New Zealand’s largest milk processor, Fonterra, racked up after-tax losses of NZ$196m (€110m) for its 2017-18 financial year to the end of July.

The world’s largest processor reported a 22% decline in earnings (EBIT) to NZ$902m (€508m), while net debt in the business increased 11% in the year to NZ$6.2bn (€3.5bn).

This leaves the business highly leveraged with a net debt to earnings ratio of 4.5 times.

Sales for the year increased by 6% to NZ$20bn (€11.5bn), although sales volumes were down 3% in the year.

The principal reasons for the heavy financial losses are a result of two exceptional charges against the dairy co-op, including a once-off €106m payment to Danone and a NZ$405m (€230m) write down of the value of Fonterra’s investment in an 18% shareholding in Beingmate, the Chinese infant formula company.

However, excluding these exceptional charges, underlying profits in Fonterra still collapsed by more than half (-51%) to NZ$382 (€215m), illustrating the deeper lying problems in the business.

Mile Hurrell, who was recently appointed as the new chief executive at Fonterra, said there were four main reasons for this decline in profits.

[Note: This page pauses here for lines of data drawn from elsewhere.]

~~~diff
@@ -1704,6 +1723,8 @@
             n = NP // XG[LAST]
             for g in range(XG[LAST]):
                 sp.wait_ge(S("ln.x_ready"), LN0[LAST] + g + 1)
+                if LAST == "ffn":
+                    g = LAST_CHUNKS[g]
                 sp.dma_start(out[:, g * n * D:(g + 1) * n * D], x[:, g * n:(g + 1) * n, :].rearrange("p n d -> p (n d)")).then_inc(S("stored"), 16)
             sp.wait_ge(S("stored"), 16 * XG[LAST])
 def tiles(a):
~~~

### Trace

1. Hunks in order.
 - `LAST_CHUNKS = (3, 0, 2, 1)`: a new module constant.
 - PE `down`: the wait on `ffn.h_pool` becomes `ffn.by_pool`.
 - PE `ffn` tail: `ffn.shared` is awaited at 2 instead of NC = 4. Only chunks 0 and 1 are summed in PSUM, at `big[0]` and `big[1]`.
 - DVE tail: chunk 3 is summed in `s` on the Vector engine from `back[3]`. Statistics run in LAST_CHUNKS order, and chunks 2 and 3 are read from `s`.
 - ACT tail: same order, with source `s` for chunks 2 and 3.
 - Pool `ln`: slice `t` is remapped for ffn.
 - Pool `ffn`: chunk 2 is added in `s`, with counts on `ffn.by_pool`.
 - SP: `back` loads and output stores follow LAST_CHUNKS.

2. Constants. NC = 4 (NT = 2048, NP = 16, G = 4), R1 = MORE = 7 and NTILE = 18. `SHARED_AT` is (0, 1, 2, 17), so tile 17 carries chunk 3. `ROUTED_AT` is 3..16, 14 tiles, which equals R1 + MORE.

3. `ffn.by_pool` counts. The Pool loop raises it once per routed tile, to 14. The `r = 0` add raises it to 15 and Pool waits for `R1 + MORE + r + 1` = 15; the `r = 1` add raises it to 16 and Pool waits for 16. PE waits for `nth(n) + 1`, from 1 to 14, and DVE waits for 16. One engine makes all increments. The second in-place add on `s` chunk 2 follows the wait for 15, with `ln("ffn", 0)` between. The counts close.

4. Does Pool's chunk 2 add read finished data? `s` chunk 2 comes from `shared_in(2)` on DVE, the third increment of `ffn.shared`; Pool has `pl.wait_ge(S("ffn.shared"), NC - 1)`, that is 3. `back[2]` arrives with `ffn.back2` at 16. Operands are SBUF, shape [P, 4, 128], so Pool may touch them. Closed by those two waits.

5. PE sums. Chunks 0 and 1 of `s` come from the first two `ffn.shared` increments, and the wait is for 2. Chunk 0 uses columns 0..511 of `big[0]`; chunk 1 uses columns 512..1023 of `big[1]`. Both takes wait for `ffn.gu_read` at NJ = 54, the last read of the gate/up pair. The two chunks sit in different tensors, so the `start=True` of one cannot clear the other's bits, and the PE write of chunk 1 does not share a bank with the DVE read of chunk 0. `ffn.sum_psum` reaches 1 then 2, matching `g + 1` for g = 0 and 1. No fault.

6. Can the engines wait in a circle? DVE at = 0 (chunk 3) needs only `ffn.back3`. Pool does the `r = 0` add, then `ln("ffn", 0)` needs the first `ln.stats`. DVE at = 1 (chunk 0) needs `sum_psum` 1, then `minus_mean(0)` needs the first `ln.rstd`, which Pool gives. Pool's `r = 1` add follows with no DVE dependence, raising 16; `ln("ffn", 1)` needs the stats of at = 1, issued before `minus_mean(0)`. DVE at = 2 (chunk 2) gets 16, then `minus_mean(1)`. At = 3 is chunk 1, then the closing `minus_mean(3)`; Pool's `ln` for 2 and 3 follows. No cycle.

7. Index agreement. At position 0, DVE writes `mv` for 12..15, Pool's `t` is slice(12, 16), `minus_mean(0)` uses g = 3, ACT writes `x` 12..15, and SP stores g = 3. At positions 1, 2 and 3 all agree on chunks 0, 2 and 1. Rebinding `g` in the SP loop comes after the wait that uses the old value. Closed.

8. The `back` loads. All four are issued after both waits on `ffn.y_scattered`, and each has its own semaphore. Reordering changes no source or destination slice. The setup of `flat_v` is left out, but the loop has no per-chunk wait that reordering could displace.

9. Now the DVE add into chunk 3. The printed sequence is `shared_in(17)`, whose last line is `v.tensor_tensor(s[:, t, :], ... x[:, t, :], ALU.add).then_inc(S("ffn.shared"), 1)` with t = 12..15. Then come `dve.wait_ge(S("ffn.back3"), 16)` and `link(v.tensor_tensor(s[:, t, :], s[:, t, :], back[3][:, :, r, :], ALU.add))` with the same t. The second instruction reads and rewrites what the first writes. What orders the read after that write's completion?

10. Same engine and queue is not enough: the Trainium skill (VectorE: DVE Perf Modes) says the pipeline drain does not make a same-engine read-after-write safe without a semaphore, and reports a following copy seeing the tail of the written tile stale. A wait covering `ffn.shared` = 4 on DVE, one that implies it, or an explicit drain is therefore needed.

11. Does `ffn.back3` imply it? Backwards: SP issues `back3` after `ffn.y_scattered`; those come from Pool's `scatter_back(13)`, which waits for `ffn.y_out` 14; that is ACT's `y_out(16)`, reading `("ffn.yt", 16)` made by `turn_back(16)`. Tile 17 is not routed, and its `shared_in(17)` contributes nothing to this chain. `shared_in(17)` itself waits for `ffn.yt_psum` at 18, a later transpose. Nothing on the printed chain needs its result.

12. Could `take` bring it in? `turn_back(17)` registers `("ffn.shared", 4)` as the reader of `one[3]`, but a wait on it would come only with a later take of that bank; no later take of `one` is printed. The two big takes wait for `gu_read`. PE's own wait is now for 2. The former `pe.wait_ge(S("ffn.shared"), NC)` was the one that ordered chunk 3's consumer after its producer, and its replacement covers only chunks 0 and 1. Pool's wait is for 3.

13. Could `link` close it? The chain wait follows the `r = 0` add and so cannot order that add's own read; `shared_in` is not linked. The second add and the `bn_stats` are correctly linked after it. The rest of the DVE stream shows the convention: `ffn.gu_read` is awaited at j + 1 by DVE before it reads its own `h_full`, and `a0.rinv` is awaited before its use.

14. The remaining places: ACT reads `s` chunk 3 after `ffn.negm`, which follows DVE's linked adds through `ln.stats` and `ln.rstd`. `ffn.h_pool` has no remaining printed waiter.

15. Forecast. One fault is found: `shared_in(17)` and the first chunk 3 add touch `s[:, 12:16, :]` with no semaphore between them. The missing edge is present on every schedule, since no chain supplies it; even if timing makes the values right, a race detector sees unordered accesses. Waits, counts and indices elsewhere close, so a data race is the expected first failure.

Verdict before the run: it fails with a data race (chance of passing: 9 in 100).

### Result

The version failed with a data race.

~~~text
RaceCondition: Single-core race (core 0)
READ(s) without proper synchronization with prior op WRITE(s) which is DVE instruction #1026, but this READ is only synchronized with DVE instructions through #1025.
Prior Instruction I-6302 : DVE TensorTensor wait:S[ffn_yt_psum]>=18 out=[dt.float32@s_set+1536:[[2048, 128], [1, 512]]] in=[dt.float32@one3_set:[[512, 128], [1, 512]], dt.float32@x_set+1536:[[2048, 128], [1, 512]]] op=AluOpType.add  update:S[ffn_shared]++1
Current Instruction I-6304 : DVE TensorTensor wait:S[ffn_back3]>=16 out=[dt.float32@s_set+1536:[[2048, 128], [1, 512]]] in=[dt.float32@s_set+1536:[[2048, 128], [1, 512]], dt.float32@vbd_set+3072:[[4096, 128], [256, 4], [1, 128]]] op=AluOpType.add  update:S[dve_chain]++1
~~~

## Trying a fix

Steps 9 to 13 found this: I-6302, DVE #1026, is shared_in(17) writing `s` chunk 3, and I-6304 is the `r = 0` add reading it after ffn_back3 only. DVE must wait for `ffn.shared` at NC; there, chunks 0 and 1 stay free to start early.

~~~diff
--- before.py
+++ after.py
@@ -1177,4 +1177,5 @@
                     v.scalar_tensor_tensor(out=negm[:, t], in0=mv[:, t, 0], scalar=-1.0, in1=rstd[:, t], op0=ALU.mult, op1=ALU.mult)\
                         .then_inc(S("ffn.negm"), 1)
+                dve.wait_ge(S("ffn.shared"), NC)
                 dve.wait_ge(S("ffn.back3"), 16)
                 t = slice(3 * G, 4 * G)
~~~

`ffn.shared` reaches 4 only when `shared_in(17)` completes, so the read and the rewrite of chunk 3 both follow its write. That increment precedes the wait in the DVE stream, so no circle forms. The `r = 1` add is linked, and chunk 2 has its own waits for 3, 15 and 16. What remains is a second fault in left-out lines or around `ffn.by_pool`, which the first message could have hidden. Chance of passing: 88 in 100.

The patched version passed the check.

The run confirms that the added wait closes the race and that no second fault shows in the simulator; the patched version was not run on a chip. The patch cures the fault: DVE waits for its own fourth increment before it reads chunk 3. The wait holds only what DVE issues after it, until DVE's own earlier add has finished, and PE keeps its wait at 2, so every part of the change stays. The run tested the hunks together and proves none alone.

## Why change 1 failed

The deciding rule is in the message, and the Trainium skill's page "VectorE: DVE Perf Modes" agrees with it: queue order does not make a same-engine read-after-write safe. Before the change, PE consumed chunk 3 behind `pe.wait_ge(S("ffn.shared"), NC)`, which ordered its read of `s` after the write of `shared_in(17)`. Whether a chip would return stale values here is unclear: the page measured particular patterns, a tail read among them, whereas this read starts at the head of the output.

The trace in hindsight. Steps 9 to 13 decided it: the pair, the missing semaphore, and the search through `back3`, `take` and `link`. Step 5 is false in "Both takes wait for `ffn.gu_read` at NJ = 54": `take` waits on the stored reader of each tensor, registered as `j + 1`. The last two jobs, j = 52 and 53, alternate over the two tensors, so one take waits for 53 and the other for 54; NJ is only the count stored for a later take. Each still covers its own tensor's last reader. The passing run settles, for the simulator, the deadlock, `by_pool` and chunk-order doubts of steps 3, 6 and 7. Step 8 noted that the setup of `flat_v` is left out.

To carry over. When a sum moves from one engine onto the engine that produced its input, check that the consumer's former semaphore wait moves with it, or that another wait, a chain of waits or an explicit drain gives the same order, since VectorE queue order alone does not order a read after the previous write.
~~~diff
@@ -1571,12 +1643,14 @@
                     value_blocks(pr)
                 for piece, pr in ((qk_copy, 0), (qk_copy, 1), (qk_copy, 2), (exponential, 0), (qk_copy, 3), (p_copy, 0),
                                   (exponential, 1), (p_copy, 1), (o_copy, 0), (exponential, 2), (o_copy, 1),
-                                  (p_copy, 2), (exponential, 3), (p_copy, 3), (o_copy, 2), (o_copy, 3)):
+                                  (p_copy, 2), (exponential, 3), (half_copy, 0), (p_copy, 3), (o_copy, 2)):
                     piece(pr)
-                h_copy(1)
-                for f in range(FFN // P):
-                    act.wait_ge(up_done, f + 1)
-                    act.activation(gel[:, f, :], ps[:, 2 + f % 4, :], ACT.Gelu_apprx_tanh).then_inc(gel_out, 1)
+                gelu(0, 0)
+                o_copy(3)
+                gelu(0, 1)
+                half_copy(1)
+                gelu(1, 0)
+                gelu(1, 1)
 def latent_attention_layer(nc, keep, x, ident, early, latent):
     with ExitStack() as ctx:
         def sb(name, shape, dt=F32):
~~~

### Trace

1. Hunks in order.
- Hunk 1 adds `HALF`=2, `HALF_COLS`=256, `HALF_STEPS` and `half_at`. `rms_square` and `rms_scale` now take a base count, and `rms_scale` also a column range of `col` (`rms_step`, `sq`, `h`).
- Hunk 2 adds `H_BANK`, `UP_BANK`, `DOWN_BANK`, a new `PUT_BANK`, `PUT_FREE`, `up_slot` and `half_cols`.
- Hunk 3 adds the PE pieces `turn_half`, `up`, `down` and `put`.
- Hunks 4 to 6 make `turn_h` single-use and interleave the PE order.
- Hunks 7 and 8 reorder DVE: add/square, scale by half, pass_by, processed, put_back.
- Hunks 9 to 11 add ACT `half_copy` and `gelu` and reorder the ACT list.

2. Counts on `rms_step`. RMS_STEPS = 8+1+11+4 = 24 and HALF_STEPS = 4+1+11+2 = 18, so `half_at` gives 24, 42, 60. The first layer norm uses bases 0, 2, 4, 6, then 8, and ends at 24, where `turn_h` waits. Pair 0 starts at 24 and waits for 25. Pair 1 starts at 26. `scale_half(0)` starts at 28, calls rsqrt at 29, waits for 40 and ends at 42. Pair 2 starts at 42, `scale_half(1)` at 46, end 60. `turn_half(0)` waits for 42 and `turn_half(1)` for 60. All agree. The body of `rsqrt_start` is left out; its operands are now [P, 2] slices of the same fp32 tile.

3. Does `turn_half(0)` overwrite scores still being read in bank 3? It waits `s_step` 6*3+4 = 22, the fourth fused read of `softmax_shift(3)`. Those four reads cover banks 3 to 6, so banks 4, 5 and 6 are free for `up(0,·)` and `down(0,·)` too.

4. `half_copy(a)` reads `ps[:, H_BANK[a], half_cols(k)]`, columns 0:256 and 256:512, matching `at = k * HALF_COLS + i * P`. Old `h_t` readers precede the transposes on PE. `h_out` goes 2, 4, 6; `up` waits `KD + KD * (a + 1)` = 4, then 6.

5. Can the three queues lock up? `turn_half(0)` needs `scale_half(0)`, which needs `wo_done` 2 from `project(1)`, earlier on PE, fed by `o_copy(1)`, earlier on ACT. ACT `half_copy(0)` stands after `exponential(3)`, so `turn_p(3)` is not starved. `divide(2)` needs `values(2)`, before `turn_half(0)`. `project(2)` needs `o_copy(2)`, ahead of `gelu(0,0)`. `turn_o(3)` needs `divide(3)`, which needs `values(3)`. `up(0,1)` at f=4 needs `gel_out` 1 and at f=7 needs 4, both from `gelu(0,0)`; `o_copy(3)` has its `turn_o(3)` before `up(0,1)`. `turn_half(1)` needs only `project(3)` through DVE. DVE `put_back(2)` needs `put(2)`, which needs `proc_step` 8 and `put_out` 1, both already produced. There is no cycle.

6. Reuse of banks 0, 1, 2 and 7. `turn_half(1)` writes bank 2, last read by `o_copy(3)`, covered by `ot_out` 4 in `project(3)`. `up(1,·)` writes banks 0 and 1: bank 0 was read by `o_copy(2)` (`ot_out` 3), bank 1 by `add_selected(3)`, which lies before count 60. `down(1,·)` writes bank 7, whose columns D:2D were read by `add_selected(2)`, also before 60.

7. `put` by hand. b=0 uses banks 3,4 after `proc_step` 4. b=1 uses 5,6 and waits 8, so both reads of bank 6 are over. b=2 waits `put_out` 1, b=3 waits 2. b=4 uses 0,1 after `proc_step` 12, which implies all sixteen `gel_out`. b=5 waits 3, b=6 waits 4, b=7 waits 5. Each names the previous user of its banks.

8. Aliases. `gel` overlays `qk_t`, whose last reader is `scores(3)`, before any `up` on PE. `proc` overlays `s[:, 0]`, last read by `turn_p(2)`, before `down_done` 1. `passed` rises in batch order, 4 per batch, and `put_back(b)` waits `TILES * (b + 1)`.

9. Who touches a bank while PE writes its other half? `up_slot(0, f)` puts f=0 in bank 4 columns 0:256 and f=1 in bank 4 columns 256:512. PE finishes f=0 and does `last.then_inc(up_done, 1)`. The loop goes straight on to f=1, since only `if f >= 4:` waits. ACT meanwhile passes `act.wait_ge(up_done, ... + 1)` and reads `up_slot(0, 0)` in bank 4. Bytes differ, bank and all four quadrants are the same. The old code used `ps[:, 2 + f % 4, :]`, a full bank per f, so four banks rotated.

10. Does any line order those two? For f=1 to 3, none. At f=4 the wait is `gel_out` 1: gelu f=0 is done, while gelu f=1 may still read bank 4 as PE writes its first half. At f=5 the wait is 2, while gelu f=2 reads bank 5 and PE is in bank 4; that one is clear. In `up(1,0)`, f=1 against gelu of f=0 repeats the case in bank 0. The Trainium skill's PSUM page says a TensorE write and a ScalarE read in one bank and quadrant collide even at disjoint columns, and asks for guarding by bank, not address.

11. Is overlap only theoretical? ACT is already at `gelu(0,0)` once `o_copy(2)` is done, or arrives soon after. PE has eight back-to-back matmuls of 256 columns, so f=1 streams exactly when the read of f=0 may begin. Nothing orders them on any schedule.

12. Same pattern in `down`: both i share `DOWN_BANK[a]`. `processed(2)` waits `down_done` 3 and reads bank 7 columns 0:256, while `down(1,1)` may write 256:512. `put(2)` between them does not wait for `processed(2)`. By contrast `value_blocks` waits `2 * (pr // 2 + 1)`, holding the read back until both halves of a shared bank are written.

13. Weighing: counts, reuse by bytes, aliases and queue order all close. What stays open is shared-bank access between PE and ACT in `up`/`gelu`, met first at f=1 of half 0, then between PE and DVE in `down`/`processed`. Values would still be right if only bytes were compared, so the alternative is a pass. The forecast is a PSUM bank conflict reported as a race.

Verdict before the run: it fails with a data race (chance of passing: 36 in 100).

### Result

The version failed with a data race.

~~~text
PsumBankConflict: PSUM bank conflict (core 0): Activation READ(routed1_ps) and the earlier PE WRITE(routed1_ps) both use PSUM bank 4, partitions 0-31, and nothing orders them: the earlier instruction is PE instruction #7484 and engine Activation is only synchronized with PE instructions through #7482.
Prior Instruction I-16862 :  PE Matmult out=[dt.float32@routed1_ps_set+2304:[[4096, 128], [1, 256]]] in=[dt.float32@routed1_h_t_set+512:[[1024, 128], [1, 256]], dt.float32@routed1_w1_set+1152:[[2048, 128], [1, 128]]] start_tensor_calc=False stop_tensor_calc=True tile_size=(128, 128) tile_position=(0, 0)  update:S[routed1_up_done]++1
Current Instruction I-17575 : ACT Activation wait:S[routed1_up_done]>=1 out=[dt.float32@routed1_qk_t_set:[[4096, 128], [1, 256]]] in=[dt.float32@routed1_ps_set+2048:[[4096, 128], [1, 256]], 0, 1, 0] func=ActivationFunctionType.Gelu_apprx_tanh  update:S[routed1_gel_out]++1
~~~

“First, forecasting is never easy but ours proved to be too optimistic. Second, butter prices didn’t come down as we anticipated, which impacted our sales volumes and margins. Third, the increase in the forecast Farmgate Milk Price late in the season, while good for farmers, put pressure on our margins. And fourth, operating expenses were up in some parts of the business,” said Hurrell.